Mitigating Memory Wall Effects in CNN Engines with On-the-Fly Weights Generation

The unprecedented accuracy of convolutional neural networks (CNNs) across a broad range of AI tasks has led to their widespread deployment in mobile and embedded settings. In a pursuit for high-performance and energy-efficient inference, significant research effort has been invested in the design of FPGA-based CNN accelerators. In this context, single computation engines constitute a popular approach to support diverse CNN modes without the overhead of fabric reconfiguration. Nevertheless, this flexibility often comes with significantly degraded performance on memory-bound layers and resource underutilisation due to the suboptimal mapping of certain layers on the engine's fixed configuration. In this work, we investigate the implications in terms of CNN engine design for a class of models that introduce a pre-convolution stage to decompress the weights at run time. We refer to these approaches as on-the-fly. This paper presents unzipFPGA, a novel CNN inference system that counteracts the limitations of existing CNN engines. The proposed framework comprises a novel CNN hardware architecture that introduces a weights generator module that enables the on-chip on-the-fly generation of weights, alleviating the negative impact of limited bandwidth on memory-bound layers. We further enhance unzipFPGA with an automated hardware-aware methodology that tailors the weights generation mechanism to the target CNN-device pair, leading to an improved accuracy-performance balance. Finally, we introduce an input selective processing element (PE) design that balances the load between PEs in suboptimally mapped layers. The proposed framework yields hardware designs that achieve an average of 2.57x performance efficiency gain over highly optimised GPU designs for the same power constraints and up to 3.94x higher performance density over a diverse range of state-of-the-art FPGA-based CNN accelerators.

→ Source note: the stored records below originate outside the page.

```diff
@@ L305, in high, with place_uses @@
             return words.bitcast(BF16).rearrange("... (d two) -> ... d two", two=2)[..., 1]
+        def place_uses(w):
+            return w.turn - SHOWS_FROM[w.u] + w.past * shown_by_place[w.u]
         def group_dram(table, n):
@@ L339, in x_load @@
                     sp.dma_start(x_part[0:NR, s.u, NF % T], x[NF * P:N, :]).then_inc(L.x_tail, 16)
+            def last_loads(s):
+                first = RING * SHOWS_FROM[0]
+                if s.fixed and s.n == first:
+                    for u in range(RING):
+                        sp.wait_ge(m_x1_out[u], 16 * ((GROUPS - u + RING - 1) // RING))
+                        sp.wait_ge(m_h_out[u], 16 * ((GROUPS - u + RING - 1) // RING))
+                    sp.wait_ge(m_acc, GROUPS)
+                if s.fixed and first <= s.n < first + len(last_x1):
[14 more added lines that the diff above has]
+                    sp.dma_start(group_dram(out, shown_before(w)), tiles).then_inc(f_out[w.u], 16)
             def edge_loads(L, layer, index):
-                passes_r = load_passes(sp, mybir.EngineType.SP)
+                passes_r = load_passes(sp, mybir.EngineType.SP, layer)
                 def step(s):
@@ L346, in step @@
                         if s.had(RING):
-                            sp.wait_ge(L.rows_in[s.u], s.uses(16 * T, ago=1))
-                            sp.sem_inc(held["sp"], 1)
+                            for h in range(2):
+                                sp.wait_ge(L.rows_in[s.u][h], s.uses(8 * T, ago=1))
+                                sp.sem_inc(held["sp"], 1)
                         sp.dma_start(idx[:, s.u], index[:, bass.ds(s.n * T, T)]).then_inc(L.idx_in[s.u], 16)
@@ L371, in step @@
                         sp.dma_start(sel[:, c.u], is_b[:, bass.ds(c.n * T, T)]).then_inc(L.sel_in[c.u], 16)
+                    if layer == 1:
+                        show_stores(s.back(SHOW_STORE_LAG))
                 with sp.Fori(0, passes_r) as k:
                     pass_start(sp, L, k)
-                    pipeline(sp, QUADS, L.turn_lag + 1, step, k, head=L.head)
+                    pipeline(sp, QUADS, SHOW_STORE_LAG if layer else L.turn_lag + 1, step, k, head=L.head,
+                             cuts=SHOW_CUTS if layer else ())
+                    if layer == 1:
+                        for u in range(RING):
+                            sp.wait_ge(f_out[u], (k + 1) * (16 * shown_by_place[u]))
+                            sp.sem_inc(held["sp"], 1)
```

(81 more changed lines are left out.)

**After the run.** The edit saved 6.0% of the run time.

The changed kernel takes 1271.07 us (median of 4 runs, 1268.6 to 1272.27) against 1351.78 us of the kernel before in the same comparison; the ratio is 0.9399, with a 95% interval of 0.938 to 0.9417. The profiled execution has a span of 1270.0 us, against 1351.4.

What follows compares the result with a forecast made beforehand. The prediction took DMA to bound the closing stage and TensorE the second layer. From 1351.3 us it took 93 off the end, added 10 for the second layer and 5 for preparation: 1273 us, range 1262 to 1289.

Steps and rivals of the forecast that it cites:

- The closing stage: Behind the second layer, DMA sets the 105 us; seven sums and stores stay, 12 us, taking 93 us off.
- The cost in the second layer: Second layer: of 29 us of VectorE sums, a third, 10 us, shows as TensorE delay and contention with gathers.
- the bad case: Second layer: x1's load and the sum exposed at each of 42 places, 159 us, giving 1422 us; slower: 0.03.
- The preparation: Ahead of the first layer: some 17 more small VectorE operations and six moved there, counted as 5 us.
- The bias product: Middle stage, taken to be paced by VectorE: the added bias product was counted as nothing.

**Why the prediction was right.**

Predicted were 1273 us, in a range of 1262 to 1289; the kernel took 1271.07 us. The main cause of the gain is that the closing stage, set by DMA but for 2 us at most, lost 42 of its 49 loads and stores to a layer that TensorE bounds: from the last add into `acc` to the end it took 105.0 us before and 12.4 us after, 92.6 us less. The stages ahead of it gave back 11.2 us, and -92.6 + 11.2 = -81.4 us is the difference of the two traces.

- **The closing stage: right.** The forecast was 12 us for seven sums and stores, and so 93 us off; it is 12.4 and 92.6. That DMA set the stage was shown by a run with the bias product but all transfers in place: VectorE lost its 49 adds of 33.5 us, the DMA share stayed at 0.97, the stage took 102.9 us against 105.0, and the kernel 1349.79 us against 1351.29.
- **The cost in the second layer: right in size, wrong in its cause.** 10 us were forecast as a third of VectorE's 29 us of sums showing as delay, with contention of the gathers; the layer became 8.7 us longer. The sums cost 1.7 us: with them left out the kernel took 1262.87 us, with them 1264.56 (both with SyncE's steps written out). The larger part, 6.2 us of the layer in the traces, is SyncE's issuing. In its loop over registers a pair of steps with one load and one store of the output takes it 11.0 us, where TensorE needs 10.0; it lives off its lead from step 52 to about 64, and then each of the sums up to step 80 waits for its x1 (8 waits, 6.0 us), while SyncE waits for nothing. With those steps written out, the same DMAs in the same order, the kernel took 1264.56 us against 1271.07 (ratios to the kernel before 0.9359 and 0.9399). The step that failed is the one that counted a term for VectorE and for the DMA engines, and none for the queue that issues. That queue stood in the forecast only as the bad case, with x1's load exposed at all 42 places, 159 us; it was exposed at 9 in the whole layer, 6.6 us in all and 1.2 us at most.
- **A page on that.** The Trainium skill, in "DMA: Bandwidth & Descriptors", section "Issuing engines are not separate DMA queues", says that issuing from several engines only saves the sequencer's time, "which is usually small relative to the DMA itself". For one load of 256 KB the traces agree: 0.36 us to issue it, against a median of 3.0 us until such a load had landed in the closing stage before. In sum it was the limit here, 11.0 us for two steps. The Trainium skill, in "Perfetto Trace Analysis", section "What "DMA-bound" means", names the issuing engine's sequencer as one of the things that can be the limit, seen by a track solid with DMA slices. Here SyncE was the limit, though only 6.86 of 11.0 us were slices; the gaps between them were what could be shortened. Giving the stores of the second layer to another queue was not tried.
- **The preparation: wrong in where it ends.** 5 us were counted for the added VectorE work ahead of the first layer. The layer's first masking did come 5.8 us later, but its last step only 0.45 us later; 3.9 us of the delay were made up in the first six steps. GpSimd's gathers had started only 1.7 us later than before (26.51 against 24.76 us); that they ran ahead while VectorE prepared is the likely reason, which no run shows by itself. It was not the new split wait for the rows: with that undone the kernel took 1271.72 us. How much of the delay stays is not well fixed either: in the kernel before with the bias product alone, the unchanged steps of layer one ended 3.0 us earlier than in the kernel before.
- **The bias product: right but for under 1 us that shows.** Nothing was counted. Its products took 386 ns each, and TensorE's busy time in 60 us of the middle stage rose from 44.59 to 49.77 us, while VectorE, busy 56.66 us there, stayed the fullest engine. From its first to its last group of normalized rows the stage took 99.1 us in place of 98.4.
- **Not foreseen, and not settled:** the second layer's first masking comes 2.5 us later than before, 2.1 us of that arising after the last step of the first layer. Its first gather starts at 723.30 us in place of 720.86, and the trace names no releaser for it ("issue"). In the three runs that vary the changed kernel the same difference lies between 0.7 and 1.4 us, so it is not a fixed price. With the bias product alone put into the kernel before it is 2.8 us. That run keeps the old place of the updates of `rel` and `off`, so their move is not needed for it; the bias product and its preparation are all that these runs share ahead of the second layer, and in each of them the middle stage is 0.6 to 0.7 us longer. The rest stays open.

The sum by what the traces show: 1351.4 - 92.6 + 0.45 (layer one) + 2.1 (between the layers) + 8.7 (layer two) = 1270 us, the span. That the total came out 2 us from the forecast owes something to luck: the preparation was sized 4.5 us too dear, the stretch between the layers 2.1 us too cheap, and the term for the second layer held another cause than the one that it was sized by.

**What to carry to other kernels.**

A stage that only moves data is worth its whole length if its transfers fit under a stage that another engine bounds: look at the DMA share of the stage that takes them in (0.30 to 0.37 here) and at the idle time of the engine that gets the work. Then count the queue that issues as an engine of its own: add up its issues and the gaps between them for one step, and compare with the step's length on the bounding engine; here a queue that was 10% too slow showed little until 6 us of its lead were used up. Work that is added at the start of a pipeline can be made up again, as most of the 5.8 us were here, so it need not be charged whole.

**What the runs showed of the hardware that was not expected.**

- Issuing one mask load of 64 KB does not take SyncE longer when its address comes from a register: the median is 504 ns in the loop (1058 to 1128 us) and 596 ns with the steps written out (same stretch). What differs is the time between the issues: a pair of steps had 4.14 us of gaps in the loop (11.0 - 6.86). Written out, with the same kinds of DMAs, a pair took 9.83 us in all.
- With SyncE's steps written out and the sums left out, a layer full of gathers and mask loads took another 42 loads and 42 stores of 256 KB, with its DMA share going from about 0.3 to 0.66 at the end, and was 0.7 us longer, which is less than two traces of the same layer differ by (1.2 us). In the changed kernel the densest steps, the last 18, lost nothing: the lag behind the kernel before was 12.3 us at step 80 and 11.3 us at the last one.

翻译：卷积神经网络（CNN）在广泛的人工智能任务中展现出前所未有的准确率，这促使其在移动和嵌入式场景中大规模部署。为追求高性能与高能效推理，基于FPGA的CNN加速器设计已成为重要研究方向。在此背景下，单计算引擎因无需重构硬件架构即可支持多种CNN模型而备受青睐。然而，这种灵活性常导致内存密集型层性能显著下降，且因部分层在引擎固定配置上映射次优而造成资源利用率不足。本文针对一类引入预卷积阶段以实现运行时权重解压的模型，深入探究其对CNN引擎设计的影响，我们将此类方法称为即时方法。本文提出unzipFPGA——一种新型CNN推理系统，旨在克服现有CNN引擎的局限性。该框架包含创新性的CNN硬件架构，通过引入权重生成模块实现片上即时权重生成，从而缓解有限带宽对内存密集型层的负面影响。我们进一步通过硬件感知自动化方法增强unzipFPGA，根据目标CNN-设备组合定制权重生成机制，实现准确率与性能的更优平衡。最终，我们提出输入选择型处理单元（PE）架构，可在映射次优的层中均衡各PE负载。实验表明，在同等功耗约束下，所提框架生成的硬件设计相比高度优化的GPU方案平均性能效率提升2.57倍；相较于多种先进FPGA加速器，性能密度最高可达3.94倍。